I couldn’t stop laughing at Doug Ford’s budget. Here’

Like many, I was really disappointed when Doug Ford won the Ontario election last month. I wasn’t especially happy with Andrea Horwath, either, but Doug’s populism – higher rates for hydro, awful haircuts and all that – just didn’t have a place in my book.

Yet when he announced that he would shut down Toronto’s transit agency and axe the city’s transit agency (and some 10,000 jobs), I got a chill up my spine.

Doug Ford: the man the left hates, and who loves it Read more

After all, in his decade-plus as mayor of Etobicoke, a part of the GTA beyond Toronto, Doug meant well – as did most of his colleagues there. But he had no clue what he was doing, and was clueless as to why it mattered. He was brought down by community activists who understood what government policy could do for us. He saw it, and he did not. We are all poorer as a result.

So of course Doug’s new government was going to cut transit in the Greater Toronto Area, and I’m still feeling chill – but not enough to skip work. So I was saddened – but also amused – to see a slew of headlines that seemed to acknowledge what should have been obvious: slashing transit would deal a fatal blow to the GTA’s economy.

This is no time to shy away from the fact that Doug’s budget will cause business closures, sick days, job losses, and increases in prices of our groceries, services, and other essentials. But instead of journalism, we get “world leaders” echoing those tweets.

Is there anything more transparently political than using those spots for quotes meant to reassure us?

According to the McMaster University economics professor, David Macdonald, if Ford hadn’t messaged his budget with those bit-by-bit anecdotes, instead of a few terminal phrases that meant very little to most of us, then people would have seen what it meant.

Like a lot of people, I’m tired of what, thanks to your shift-job minister and your nepotism-phobic premier, I will have to deal with: security guards being told not to follow me home, a pump my morning coffee, mandatory time-out time, and a lot more.

The people who have to get out on a limb to publicly complain about it are also people who are already living in poverty or unable to get by on minimum wage. As CEO of Bread Line, my charity that provides a range of social services, the reaction I get from clients is pretty much universal: “How could they possibly think this is going to help anyone?” It’s all so regrettable.

That’s actually a reflection of what has been happening right now. When economic recovery doesn’t feel like recovery, when people can’t get ahead, and the least fortunate don’t have a voice, the folks who are most resentful can lash out. And that’s what Doug Ford is doing, in different ways.

By having his way, he’s throwing all the GTA’s assumptions into question. He may actually turn out to be a disaster for the region, but already, he’s already hitting Toronto’s wallet hard.

No, Doug Ford isn’t just being shortsighted. He thinks the public purse can take it.
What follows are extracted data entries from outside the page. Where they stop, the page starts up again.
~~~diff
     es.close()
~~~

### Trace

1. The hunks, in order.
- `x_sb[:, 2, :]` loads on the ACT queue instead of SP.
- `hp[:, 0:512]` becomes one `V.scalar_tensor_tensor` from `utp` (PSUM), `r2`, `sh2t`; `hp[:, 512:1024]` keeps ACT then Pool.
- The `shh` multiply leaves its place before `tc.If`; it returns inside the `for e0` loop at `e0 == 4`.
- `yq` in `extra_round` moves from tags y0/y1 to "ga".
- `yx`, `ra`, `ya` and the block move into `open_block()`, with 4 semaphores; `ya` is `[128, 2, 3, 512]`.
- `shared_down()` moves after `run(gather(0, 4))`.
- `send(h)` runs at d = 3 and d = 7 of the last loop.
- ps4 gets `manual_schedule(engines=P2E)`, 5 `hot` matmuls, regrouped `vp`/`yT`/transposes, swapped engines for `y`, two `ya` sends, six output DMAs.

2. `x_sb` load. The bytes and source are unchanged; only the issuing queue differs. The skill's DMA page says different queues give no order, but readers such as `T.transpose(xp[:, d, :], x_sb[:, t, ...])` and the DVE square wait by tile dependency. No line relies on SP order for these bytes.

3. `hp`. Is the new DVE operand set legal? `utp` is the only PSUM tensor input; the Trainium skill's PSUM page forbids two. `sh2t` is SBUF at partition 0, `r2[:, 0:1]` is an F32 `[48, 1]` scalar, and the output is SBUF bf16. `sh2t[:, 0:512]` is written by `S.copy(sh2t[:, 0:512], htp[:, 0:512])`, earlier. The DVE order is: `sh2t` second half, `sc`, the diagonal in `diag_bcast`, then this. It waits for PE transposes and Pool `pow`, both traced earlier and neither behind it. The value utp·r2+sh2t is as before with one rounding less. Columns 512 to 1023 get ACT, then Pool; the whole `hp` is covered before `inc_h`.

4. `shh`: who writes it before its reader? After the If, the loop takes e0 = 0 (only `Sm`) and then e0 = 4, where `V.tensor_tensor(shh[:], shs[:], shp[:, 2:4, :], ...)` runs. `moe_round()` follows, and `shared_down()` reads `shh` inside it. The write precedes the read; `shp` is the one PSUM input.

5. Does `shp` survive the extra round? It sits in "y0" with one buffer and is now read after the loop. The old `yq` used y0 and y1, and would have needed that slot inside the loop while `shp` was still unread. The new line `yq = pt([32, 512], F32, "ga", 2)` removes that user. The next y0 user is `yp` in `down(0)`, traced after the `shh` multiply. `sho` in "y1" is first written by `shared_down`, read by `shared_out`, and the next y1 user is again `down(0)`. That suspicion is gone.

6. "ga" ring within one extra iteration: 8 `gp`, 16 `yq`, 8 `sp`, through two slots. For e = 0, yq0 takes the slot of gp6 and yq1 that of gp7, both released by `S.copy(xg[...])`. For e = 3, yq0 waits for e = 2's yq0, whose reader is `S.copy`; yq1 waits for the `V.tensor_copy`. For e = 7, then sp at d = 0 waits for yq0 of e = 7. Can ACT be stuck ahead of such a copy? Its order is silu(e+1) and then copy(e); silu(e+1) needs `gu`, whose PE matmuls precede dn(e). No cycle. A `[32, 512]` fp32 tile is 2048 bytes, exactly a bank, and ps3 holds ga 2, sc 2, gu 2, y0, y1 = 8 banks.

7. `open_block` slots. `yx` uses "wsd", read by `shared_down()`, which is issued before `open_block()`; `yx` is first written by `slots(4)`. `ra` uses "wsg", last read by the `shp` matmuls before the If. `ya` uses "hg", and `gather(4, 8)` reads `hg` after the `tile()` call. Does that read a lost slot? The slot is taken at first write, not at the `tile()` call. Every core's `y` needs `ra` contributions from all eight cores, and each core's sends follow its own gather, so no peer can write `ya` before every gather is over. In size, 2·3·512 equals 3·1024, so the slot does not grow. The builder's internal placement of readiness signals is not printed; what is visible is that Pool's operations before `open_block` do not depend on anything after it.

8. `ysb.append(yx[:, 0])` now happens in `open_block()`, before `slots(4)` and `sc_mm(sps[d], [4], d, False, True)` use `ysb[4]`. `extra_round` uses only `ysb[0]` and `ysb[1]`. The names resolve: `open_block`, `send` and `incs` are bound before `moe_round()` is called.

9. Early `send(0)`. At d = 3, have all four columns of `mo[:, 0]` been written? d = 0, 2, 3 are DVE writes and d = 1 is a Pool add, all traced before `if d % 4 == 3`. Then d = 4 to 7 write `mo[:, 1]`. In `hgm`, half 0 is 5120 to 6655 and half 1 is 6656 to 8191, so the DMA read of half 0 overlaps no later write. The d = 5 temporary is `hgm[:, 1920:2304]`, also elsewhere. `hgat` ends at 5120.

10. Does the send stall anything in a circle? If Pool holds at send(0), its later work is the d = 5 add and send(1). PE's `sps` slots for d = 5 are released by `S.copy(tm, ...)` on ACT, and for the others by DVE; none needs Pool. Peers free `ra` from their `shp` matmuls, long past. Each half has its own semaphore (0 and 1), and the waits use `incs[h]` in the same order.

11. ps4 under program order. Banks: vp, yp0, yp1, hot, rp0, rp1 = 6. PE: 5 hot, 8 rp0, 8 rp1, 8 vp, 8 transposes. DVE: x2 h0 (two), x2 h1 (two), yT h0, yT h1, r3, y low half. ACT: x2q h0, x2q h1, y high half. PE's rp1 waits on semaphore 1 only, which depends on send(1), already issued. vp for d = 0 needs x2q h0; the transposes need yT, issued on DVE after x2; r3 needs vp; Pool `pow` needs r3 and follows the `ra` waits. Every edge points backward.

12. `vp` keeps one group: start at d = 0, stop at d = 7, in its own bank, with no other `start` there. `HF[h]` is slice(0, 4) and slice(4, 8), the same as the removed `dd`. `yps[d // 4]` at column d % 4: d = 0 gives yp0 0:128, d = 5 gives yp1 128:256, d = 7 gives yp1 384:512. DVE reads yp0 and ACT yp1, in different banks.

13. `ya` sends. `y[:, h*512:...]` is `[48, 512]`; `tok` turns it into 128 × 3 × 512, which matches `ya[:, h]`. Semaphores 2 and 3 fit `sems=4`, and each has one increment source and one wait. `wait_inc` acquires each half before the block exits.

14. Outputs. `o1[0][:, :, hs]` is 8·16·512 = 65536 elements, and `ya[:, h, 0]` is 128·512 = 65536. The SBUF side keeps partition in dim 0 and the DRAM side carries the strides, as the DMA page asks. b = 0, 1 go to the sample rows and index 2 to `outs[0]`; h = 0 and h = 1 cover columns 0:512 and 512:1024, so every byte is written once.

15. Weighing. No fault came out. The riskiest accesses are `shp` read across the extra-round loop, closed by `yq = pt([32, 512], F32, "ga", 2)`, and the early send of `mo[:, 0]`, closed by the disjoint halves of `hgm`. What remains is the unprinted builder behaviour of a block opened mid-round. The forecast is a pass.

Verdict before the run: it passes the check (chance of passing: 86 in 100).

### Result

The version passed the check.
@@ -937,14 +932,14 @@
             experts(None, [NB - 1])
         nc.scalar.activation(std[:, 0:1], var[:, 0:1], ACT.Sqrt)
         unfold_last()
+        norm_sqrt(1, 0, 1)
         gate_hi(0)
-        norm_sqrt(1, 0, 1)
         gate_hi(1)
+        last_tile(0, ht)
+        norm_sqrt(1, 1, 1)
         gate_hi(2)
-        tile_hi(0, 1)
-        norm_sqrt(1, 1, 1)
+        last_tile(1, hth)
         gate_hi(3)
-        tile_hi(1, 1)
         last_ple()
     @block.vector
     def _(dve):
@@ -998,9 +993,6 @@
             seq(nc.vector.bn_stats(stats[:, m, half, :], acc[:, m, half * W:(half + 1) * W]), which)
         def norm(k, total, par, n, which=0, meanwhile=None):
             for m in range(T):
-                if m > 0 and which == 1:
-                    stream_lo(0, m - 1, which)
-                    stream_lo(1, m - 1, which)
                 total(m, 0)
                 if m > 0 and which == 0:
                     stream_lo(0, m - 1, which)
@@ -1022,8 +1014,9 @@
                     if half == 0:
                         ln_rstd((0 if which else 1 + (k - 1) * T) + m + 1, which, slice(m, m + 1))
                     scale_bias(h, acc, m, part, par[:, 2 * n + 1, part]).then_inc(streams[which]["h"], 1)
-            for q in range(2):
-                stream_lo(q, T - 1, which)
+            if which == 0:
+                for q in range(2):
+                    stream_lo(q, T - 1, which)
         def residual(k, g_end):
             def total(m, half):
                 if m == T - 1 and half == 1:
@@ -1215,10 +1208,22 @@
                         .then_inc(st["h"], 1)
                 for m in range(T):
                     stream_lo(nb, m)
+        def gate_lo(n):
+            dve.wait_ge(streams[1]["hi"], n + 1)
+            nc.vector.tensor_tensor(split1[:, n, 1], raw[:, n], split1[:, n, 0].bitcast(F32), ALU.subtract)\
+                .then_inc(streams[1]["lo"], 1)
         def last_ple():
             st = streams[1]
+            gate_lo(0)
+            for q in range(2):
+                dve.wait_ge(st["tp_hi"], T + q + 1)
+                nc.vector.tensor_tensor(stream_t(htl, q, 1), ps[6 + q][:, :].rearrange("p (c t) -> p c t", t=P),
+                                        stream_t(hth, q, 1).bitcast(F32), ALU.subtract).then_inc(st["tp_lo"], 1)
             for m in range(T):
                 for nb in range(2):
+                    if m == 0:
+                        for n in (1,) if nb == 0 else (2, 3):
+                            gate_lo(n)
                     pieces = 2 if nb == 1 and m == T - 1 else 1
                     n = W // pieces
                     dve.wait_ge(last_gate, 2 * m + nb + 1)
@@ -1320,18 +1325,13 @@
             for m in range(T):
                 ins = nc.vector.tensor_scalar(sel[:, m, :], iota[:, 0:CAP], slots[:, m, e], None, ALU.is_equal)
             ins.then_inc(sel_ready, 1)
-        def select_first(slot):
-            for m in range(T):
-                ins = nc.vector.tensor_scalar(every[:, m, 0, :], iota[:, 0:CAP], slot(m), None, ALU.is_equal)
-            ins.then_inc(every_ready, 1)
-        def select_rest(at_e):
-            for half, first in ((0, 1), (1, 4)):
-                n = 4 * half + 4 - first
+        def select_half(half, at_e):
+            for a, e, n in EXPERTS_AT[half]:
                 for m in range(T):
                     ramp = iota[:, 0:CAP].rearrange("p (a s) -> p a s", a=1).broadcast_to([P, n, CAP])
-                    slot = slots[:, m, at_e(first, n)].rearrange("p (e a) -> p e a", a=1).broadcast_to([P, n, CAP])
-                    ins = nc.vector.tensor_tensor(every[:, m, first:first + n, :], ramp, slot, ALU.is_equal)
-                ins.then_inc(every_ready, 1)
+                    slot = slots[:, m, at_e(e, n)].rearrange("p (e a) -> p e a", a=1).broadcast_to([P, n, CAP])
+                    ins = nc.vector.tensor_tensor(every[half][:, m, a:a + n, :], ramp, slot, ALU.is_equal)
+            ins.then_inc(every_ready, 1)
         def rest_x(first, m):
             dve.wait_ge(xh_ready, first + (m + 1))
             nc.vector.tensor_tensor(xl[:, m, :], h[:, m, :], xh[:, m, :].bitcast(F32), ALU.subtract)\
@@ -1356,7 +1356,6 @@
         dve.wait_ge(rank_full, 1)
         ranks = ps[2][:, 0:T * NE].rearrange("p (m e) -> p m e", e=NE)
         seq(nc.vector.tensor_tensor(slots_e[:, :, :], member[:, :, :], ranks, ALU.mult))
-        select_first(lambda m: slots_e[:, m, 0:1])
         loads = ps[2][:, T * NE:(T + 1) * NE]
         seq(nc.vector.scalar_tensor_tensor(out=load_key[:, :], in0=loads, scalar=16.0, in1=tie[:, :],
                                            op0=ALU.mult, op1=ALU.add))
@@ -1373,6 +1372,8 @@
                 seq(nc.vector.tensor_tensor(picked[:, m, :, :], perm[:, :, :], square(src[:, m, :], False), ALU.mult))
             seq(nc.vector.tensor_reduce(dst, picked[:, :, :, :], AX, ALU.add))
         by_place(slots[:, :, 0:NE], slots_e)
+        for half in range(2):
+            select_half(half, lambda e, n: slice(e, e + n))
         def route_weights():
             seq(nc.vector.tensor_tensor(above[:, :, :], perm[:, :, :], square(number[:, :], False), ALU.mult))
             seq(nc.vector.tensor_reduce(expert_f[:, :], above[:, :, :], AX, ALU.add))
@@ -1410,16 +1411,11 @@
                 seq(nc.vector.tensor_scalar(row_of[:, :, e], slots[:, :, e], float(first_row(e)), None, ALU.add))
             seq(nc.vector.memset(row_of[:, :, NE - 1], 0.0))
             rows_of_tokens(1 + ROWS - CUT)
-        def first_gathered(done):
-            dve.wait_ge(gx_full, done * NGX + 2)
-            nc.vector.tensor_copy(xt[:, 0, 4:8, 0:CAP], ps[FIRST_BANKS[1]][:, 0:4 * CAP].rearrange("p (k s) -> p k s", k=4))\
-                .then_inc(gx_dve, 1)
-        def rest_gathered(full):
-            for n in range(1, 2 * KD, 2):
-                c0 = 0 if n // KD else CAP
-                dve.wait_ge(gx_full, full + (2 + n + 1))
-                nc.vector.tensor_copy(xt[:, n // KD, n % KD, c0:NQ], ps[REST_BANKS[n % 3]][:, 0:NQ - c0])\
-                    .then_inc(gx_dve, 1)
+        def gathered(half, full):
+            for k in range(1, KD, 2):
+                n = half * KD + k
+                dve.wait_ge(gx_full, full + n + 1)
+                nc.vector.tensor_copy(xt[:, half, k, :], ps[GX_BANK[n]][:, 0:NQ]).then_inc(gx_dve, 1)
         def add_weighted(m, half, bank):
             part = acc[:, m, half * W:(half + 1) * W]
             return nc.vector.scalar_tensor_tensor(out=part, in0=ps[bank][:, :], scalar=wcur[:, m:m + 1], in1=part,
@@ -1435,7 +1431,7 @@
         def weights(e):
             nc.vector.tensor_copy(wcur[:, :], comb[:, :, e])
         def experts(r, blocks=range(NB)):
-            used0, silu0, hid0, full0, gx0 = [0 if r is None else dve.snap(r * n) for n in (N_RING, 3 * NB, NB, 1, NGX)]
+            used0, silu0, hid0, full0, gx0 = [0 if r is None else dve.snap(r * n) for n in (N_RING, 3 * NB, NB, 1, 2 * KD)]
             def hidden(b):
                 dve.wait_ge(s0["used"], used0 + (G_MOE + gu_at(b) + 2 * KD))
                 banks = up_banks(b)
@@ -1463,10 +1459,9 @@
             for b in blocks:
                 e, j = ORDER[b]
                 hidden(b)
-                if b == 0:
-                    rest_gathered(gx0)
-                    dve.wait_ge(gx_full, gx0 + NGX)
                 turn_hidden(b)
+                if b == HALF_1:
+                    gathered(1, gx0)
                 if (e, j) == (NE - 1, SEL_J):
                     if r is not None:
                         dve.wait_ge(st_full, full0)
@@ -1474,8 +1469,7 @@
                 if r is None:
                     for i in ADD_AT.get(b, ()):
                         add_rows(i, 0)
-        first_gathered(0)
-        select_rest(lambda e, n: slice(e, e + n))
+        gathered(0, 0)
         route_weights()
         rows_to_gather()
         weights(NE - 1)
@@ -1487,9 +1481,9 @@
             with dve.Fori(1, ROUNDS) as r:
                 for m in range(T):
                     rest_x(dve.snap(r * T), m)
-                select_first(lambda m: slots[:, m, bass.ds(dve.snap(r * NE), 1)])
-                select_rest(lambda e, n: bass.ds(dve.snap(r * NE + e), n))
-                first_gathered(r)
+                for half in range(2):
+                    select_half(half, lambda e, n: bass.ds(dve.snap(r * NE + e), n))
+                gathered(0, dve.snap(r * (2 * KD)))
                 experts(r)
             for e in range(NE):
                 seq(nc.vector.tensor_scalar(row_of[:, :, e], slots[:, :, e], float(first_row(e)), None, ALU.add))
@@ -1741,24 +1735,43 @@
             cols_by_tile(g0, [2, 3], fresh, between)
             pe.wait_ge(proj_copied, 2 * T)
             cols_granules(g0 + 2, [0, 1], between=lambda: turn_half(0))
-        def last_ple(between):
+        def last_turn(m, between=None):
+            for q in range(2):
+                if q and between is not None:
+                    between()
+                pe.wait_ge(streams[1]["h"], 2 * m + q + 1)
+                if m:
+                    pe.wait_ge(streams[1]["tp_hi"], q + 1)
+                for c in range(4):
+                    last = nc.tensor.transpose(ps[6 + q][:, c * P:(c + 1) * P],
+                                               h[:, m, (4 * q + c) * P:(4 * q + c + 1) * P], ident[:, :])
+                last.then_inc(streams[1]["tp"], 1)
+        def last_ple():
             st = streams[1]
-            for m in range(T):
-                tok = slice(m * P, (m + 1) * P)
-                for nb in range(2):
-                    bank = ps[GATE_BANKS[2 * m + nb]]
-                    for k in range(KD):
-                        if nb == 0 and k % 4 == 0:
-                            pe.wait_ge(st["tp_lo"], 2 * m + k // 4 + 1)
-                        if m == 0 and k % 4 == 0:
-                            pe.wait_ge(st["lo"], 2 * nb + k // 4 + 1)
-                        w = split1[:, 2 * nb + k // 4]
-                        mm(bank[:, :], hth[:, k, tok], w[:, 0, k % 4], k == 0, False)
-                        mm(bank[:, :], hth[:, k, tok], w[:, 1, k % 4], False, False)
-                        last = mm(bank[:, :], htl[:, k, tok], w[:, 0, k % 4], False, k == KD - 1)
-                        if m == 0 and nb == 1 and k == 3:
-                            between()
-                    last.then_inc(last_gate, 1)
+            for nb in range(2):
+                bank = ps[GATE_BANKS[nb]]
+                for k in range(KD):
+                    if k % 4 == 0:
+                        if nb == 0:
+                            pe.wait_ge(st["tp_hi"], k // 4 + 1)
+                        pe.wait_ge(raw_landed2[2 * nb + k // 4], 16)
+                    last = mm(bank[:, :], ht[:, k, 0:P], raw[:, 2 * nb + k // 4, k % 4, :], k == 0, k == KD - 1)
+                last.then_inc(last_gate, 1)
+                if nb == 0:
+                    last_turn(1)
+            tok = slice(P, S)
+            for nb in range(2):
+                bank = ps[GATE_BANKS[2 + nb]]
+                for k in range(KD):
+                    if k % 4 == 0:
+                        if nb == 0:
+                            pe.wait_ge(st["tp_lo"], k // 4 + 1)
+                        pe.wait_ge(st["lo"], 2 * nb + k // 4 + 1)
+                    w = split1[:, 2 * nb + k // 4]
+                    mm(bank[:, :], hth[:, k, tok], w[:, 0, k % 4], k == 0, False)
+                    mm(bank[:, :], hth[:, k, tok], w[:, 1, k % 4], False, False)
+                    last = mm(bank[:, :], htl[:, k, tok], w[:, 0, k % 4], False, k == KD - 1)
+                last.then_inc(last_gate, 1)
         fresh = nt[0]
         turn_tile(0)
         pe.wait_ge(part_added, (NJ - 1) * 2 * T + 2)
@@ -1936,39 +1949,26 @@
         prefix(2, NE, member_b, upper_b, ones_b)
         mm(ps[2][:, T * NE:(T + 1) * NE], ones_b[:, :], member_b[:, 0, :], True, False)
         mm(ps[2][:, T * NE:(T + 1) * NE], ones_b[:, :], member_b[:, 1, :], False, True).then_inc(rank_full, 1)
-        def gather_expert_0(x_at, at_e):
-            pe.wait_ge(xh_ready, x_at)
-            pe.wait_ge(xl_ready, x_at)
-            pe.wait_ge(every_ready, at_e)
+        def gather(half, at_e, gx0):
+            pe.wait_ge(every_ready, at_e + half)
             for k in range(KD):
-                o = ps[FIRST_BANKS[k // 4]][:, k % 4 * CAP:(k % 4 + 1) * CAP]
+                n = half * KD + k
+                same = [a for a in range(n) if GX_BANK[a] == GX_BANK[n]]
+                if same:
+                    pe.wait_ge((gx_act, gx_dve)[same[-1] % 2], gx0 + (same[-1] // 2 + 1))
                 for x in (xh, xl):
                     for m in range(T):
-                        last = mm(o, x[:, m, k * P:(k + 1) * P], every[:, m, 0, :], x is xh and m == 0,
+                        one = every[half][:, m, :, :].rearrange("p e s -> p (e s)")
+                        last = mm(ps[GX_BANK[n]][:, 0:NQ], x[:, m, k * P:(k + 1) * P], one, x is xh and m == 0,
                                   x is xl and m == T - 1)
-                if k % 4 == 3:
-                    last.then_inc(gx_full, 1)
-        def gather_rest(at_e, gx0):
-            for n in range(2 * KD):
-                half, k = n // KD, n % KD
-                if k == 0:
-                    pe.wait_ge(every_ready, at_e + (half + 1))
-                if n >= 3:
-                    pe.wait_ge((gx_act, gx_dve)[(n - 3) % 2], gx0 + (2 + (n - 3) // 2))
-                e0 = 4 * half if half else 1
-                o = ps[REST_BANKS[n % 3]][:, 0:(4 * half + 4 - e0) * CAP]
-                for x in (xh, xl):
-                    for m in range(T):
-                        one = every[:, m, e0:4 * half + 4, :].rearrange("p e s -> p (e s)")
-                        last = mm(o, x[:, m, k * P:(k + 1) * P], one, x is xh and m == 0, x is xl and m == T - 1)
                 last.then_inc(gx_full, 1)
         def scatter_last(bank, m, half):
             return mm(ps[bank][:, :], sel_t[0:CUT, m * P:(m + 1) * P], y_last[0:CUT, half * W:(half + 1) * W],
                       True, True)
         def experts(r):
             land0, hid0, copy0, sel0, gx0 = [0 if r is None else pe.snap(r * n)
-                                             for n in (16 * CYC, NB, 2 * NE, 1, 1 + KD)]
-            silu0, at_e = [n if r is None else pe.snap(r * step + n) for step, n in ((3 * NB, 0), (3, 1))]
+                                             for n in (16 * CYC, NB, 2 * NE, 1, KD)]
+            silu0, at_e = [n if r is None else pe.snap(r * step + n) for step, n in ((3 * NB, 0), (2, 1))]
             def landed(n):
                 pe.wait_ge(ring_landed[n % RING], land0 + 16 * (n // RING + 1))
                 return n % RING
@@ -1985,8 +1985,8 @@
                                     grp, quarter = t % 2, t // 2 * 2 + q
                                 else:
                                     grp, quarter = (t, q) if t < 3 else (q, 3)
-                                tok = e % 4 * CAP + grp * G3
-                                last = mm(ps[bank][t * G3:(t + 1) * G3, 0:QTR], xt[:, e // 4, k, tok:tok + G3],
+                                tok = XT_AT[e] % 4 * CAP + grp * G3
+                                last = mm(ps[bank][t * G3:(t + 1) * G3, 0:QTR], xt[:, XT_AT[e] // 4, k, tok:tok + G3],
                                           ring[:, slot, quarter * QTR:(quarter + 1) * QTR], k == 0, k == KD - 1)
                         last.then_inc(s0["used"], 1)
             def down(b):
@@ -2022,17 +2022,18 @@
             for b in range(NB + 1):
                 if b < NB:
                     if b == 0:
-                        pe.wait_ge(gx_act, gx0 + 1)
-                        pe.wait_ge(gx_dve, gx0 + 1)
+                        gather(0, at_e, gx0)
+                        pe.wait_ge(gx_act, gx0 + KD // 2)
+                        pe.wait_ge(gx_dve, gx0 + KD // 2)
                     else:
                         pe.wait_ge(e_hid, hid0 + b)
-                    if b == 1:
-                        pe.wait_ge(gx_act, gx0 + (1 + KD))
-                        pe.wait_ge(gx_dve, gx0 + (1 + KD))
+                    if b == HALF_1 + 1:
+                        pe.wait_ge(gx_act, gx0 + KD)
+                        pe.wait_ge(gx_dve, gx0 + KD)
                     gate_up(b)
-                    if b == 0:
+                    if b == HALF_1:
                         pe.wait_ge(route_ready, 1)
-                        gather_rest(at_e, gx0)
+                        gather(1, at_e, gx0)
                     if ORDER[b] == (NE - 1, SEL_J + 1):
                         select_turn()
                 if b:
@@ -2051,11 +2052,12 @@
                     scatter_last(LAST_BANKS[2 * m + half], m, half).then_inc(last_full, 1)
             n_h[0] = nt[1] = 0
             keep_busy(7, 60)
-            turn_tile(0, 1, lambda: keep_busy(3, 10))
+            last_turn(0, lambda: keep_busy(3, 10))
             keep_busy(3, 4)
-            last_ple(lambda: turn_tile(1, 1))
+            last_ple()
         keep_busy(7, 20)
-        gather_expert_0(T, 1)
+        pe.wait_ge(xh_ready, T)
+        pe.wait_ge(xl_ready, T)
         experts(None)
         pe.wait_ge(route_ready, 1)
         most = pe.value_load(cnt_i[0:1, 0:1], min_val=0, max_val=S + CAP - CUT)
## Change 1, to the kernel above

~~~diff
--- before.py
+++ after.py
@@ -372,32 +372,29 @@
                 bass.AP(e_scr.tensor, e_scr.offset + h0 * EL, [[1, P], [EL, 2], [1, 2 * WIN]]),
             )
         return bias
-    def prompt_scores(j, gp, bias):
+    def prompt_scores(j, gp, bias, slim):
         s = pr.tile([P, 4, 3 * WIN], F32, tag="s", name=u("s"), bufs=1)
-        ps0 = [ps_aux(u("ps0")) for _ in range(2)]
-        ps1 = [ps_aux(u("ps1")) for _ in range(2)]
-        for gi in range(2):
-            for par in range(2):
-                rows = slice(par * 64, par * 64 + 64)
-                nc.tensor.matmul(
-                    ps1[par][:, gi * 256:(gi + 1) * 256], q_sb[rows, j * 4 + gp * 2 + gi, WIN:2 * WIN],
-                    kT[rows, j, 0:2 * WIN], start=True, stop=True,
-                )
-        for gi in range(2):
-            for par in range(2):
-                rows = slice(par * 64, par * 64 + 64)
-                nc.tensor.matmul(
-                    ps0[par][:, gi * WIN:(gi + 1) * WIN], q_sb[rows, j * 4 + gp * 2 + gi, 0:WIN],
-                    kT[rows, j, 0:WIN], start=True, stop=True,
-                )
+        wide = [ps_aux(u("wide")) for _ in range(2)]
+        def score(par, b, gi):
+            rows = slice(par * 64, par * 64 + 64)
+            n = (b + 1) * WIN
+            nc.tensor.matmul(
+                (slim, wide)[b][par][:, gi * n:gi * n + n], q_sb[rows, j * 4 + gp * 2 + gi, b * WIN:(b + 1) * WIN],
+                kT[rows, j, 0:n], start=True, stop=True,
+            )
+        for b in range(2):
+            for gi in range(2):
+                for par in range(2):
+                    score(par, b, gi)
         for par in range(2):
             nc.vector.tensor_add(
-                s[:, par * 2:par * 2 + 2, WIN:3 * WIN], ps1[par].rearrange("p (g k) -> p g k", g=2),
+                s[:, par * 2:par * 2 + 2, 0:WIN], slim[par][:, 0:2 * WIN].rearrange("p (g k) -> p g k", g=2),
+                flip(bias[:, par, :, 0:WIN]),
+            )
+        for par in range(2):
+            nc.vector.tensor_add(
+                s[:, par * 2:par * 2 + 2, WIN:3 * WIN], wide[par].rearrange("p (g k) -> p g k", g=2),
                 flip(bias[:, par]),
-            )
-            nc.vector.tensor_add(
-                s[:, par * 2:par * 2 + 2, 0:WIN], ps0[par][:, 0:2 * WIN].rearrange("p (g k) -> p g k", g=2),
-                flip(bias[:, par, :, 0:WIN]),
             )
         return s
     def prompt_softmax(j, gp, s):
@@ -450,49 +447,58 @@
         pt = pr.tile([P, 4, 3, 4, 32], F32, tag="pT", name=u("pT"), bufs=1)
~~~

I know for a fact that there is not enough money in the GTA to keep the subway to downtown Toronto running at full capacity, let alone the $30bn his government will have to spend building many new stations and building more overhead wires that will catch on the ground. With his budget, the government is actually laying the groundwork for what could be a great problem.

The Green belt is already creaking, and all the more so with those buses and commuter train cars going down in the GTA. Already, we have to endure almost daily backups on Queen’s Park Avenue. And after all this, the first major new urban transit project of the new Ford government won’t even bring you to the centre of the city. And no, this isn’t me being gleeful. It’s business sense.

I’m optimistic that Kathleen Wynne’s Liberal government made it through the election despite the fact that most Ontarians didn’t like it, and that this government will go down in history as an abject failure.